As you might have heard from the news, the Army Corps of Engineers has opened the
Morganza Spillway to divert much of the high water on the Mississippi River into the Atchafalya Basin.
Some 15,000 people may be flooded out -- to prevent that happening to some 3 million plus people. Both the Atchafalaya and the lower Mississippi have lots of agricultural land, but the latter also has a series of industries and one of the nation's busiest collections of port facilities.
The Atchafalaya is, hydrologists figured out by the 1940s, where the Mississippi wants to change its course and go (as it kept changing its exact route to the Gulf every so often before humans started messing with it), and it would have shifted there at least by 1973 on its own.

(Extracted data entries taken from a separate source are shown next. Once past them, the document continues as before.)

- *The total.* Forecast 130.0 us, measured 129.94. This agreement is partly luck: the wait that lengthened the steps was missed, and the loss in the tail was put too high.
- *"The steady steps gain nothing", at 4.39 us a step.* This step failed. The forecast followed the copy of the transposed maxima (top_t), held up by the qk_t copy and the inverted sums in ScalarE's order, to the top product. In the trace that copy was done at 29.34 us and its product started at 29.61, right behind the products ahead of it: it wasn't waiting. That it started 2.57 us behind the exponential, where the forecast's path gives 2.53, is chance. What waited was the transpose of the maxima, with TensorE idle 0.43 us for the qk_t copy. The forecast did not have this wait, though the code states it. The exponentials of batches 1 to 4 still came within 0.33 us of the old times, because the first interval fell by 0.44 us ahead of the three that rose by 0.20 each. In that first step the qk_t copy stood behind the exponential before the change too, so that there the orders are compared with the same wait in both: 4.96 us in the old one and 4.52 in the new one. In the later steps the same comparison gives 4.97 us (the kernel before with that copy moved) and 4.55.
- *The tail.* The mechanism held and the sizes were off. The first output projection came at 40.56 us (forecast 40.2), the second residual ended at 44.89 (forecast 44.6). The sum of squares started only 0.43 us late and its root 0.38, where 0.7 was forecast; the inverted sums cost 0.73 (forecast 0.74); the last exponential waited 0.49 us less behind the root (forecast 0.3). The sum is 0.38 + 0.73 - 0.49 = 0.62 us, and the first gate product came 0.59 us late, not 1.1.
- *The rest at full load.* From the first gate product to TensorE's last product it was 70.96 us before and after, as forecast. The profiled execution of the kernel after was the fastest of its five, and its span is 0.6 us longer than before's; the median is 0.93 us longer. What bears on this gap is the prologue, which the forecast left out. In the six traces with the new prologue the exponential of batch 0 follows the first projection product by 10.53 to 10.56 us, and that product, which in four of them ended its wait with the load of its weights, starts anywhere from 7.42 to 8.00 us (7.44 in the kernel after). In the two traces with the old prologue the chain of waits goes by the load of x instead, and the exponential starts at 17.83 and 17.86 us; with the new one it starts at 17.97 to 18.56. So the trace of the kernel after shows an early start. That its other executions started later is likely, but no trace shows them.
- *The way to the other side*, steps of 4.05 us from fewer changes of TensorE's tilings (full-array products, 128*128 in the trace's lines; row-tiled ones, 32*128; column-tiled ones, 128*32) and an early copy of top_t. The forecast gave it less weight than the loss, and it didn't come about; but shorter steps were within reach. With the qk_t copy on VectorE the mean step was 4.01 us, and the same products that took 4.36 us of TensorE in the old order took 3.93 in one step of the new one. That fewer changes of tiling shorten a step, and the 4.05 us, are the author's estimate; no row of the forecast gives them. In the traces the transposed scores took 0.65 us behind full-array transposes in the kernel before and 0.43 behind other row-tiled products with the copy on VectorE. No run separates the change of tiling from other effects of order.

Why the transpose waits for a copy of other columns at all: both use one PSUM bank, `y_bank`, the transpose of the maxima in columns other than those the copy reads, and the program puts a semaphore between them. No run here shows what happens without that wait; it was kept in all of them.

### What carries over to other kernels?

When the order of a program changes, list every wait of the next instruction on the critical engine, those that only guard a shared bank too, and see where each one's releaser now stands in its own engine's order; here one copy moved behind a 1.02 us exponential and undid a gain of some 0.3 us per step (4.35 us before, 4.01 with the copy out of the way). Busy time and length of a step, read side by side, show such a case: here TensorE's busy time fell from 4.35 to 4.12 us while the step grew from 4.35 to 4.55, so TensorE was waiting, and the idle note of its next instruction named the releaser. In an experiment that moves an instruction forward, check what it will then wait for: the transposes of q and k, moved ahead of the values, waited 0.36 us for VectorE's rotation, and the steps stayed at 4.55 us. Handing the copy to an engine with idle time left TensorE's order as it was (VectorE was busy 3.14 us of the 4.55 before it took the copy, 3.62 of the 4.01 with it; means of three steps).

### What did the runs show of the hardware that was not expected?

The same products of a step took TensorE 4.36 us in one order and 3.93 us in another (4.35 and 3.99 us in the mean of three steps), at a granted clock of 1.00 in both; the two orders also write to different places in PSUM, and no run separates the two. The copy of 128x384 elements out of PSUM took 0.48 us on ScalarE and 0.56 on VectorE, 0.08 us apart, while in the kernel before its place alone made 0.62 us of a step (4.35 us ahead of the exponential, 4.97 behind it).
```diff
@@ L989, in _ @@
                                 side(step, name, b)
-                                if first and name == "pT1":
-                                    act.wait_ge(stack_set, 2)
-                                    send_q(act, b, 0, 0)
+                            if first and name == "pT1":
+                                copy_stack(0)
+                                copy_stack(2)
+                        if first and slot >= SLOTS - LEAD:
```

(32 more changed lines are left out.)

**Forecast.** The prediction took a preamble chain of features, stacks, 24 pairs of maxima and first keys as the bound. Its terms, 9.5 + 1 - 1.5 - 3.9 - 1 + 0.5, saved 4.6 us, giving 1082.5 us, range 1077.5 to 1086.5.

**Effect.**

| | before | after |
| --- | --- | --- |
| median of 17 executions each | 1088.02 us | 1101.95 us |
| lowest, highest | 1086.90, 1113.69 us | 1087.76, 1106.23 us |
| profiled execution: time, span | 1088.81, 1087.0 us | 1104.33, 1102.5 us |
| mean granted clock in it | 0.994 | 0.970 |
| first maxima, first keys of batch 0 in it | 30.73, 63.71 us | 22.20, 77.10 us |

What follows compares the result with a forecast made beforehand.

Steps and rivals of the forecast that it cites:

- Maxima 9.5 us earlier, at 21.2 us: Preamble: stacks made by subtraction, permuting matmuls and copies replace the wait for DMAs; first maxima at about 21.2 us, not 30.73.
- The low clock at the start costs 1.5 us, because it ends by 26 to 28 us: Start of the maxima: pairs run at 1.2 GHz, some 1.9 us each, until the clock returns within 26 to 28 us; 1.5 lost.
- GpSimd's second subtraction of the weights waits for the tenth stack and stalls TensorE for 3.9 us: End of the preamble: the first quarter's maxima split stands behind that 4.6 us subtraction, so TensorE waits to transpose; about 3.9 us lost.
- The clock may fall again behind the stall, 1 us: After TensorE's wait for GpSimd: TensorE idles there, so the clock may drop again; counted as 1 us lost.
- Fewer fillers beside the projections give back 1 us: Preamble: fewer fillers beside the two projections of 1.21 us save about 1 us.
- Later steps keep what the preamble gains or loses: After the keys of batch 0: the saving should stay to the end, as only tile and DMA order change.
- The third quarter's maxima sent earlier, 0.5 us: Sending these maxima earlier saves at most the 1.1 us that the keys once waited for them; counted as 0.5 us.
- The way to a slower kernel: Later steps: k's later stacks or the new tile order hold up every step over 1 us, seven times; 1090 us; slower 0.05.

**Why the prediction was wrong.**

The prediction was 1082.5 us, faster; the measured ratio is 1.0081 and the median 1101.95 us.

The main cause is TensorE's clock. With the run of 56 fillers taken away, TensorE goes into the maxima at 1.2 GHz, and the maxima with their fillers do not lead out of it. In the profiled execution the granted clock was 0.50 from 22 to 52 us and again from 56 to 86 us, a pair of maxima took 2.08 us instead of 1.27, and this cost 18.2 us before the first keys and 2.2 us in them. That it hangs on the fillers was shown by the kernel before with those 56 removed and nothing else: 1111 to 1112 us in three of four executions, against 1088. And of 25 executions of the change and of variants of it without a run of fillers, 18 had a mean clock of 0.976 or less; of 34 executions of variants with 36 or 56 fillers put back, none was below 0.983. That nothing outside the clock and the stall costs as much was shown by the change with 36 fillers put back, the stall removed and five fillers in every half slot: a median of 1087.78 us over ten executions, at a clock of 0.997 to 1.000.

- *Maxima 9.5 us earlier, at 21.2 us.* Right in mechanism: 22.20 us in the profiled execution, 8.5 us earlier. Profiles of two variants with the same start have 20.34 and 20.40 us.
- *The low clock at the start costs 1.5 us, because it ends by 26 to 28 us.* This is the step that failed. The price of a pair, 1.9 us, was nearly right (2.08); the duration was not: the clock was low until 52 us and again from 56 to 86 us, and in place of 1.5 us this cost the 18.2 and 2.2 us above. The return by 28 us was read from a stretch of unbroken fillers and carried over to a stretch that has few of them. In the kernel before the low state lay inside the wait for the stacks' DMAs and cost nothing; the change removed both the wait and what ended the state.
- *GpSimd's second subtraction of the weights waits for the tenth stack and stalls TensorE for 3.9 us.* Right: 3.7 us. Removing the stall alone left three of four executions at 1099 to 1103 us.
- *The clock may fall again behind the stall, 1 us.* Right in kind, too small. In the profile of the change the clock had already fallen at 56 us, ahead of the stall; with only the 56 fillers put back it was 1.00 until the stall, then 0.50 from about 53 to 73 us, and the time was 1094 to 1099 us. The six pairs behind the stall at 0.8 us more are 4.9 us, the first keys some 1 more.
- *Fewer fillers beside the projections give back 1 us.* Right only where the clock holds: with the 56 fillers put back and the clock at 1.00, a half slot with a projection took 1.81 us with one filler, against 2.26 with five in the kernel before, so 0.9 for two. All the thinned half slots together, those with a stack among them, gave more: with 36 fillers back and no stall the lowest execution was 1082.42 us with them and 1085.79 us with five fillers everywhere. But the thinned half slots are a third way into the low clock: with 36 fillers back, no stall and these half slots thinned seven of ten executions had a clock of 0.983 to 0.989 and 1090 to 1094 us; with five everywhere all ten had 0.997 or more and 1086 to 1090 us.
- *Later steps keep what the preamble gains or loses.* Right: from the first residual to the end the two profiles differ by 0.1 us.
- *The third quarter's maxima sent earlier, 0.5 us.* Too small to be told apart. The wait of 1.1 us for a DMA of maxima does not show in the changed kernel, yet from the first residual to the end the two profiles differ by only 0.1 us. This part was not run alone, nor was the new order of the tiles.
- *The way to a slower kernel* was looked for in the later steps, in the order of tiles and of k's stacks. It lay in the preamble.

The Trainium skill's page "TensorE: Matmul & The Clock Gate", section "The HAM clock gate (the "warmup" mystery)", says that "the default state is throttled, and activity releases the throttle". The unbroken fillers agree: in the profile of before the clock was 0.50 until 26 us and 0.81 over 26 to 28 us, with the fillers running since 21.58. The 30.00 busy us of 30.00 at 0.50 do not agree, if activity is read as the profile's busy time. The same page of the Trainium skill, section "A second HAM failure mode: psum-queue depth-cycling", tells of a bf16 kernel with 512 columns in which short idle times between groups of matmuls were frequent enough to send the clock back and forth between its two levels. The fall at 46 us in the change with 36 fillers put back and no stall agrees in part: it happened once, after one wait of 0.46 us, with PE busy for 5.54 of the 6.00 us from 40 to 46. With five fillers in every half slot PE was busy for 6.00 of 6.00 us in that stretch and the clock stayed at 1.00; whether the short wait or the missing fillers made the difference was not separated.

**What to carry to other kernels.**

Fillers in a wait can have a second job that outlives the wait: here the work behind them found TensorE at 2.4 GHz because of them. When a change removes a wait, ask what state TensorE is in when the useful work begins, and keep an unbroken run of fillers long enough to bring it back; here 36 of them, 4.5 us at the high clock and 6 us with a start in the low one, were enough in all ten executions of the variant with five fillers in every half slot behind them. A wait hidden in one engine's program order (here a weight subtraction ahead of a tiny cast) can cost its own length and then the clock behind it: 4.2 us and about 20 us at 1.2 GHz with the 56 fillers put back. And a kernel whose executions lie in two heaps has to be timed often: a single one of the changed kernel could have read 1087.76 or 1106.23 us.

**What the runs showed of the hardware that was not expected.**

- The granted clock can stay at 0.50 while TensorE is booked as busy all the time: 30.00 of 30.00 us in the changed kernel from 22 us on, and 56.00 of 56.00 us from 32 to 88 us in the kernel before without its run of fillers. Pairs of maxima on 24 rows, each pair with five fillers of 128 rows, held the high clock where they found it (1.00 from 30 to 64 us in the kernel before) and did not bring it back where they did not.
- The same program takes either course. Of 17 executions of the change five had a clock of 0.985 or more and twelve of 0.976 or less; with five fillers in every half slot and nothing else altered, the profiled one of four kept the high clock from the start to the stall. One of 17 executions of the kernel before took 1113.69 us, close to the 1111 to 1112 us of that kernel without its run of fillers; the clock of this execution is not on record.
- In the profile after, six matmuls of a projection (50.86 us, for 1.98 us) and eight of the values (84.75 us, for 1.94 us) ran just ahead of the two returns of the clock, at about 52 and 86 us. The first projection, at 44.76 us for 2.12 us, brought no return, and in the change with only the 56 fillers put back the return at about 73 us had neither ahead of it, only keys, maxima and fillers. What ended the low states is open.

Good article from The New Yorker from back in '87 gives good background:
The Control of Nature - ATCHAFALAYA by John McPheeReally, the roots of the dilemma dates back to the French and Spanish Colonial era. The colonial era engineers really didn't understand the scale of the river-- much larger than anything they'd encountered, as the 3rd largest river system on the planet-- and treated it as the same thing as smaller rivers they were used to, just somewhat bigger. The land grants given up and down the river had the proviso that they had to levee off the river in their area-- slowly attempting to levee the whole system. And as more progress was made towards that goal, the more the Mississippi's high water became physically higher. They should have had minor levees if that for most of the agricultural area, with larger ring levees around towns and cities, just expecting that some of the cropland would be flooded from time to time (with more fertile sediment deposited).